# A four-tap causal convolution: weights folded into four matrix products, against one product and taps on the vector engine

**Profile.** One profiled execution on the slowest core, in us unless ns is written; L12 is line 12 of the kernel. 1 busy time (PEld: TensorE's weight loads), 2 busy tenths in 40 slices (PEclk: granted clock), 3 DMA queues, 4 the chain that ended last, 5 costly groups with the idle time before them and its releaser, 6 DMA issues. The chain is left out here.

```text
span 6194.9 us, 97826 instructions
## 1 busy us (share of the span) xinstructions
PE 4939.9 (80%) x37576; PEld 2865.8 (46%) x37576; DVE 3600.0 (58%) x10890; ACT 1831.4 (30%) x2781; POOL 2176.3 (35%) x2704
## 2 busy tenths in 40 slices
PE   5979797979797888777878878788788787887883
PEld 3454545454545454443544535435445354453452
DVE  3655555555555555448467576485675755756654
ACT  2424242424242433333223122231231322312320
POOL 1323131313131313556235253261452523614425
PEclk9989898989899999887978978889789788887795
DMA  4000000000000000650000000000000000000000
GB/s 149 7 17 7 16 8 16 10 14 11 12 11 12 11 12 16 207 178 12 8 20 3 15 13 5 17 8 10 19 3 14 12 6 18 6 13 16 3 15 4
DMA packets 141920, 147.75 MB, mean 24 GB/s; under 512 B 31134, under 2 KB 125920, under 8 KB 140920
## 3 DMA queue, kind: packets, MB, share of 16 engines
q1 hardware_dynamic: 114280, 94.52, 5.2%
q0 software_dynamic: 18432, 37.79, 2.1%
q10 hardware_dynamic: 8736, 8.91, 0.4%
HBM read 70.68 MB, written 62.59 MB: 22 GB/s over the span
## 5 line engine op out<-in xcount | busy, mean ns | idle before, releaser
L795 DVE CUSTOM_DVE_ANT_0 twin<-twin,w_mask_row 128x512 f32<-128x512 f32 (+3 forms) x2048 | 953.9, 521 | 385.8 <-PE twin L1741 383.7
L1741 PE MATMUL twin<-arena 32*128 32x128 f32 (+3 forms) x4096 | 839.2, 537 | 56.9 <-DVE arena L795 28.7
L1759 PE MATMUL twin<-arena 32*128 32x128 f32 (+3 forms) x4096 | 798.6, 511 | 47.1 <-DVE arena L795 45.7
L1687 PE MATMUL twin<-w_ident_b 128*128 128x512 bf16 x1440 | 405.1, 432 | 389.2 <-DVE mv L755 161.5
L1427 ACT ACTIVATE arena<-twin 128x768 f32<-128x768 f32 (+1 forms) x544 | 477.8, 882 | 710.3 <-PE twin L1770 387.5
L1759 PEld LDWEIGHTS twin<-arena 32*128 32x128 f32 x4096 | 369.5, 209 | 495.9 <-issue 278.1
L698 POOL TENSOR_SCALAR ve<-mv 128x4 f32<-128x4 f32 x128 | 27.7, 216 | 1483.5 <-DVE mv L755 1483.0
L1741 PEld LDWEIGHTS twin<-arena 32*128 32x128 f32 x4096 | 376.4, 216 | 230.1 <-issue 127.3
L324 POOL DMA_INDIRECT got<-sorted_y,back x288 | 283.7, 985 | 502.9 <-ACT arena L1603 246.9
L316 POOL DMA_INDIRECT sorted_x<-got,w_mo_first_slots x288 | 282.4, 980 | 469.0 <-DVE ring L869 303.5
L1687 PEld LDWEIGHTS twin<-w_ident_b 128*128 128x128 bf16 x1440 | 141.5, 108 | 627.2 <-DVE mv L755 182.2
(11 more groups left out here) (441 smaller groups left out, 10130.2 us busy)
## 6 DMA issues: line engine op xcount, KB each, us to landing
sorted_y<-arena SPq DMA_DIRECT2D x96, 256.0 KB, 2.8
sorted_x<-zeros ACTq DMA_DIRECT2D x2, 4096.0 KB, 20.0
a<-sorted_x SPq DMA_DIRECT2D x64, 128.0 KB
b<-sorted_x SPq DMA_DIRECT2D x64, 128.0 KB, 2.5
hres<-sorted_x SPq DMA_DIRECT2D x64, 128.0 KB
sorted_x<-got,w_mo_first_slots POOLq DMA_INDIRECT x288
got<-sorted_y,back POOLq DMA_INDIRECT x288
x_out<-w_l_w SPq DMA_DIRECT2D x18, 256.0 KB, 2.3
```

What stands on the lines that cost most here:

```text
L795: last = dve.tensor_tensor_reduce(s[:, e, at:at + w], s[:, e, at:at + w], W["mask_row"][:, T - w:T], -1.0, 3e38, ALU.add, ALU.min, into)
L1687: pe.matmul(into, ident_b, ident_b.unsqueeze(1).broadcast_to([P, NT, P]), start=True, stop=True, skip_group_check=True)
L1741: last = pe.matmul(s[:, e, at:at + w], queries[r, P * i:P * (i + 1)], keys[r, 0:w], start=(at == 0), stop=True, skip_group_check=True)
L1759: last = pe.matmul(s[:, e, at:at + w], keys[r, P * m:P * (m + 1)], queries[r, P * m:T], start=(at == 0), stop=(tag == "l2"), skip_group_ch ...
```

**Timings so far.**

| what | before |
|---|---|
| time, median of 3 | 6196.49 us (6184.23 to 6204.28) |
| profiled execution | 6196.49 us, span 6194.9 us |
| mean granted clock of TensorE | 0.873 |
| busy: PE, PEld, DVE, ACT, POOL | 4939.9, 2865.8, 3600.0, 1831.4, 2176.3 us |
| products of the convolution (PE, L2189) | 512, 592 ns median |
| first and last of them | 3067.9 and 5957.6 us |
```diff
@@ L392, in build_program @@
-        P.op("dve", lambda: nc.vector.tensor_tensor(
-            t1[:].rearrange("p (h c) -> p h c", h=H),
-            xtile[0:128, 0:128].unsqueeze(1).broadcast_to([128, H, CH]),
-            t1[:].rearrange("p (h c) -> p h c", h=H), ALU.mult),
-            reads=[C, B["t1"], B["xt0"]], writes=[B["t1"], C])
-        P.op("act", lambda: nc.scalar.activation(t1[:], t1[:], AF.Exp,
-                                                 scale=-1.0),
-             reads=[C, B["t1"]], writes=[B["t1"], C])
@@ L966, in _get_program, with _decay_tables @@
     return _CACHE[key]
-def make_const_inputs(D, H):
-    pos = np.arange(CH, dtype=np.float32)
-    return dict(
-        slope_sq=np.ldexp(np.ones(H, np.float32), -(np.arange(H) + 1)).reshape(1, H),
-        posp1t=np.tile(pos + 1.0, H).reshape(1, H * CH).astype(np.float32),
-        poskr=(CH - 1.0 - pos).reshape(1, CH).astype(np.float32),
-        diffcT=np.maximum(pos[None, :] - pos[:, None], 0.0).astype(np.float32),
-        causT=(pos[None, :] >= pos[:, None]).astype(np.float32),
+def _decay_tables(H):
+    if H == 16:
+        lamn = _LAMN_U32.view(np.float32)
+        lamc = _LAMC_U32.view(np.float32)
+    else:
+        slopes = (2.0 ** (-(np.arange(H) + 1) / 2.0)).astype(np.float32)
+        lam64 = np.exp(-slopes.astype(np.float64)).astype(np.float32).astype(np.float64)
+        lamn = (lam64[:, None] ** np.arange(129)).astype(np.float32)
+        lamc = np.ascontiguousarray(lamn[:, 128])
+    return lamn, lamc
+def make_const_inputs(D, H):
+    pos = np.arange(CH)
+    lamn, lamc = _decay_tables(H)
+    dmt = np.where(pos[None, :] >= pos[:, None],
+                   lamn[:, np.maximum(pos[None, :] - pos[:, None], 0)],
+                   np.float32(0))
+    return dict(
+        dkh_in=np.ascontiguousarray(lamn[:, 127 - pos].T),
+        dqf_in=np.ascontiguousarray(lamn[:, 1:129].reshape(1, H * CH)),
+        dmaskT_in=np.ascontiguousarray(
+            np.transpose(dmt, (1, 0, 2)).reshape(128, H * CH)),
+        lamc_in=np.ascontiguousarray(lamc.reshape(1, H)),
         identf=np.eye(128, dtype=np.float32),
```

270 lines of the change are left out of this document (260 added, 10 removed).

◆ WHAT NEEDS TO BE DONE ◆
Lines that hold the word "POOLq" are the ones to copy from the entries above.

◆ PROBLEM SOLUTION ◆
sorted_x<-got,w_mo_first_slots POOLq DMA_INDIRECT x288
got<-sorted_y,back POOLq DMA_INDIRECT x288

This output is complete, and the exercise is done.